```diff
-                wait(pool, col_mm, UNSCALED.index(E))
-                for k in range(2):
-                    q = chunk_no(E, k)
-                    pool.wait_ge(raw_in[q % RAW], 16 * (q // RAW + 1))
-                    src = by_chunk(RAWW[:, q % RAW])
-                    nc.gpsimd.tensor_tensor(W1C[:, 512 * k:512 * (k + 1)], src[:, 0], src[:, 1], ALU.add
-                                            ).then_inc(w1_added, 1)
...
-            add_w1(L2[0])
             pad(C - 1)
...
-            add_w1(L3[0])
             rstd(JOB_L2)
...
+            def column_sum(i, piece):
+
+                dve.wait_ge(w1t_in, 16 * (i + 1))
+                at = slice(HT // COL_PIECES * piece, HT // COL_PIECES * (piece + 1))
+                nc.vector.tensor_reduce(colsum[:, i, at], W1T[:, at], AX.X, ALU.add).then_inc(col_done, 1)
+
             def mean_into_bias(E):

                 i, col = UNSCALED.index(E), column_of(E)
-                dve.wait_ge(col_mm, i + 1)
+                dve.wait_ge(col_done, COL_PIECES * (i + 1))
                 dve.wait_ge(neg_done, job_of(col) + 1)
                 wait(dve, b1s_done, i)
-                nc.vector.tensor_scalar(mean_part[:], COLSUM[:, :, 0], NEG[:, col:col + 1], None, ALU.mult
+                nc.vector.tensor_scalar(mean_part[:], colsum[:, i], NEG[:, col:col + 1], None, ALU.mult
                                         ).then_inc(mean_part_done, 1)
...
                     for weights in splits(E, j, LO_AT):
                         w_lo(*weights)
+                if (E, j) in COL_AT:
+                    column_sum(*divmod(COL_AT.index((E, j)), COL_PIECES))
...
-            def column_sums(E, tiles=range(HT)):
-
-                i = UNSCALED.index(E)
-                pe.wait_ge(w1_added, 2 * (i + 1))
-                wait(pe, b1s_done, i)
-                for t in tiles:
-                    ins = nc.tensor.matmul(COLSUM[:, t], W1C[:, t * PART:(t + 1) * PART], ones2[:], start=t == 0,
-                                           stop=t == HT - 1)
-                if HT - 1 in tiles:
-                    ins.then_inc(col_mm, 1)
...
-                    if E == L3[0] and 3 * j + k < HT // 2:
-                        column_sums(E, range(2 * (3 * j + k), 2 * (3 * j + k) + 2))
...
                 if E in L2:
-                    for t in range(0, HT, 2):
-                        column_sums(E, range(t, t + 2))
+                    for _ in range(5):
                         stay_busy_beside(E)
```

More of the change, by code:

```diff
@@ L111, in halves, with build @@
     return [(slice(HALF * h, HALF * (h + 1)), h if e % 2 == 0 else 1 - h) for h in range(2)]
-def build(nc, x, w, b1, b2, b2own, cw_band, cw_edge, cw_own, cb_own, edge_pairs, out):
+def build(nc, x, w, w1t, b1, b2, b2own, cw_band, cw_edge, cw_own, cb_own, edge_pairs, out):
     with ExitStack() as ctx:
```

_Exercise:_
Take each line of the material that contains the word "build" and list it.

_Response to this exercise:_
@@ L111, in halves, with build @@
-def build(nc, x, w, b1, b2, b2own, cw_band, cw_edge, cw_own, cb_own, edge_pairs, out):
+def build(nc, x, w, w1t, b1, b2, b2own, cw_band, cw_edge, cw_own, cb_own, edge_pairs, out):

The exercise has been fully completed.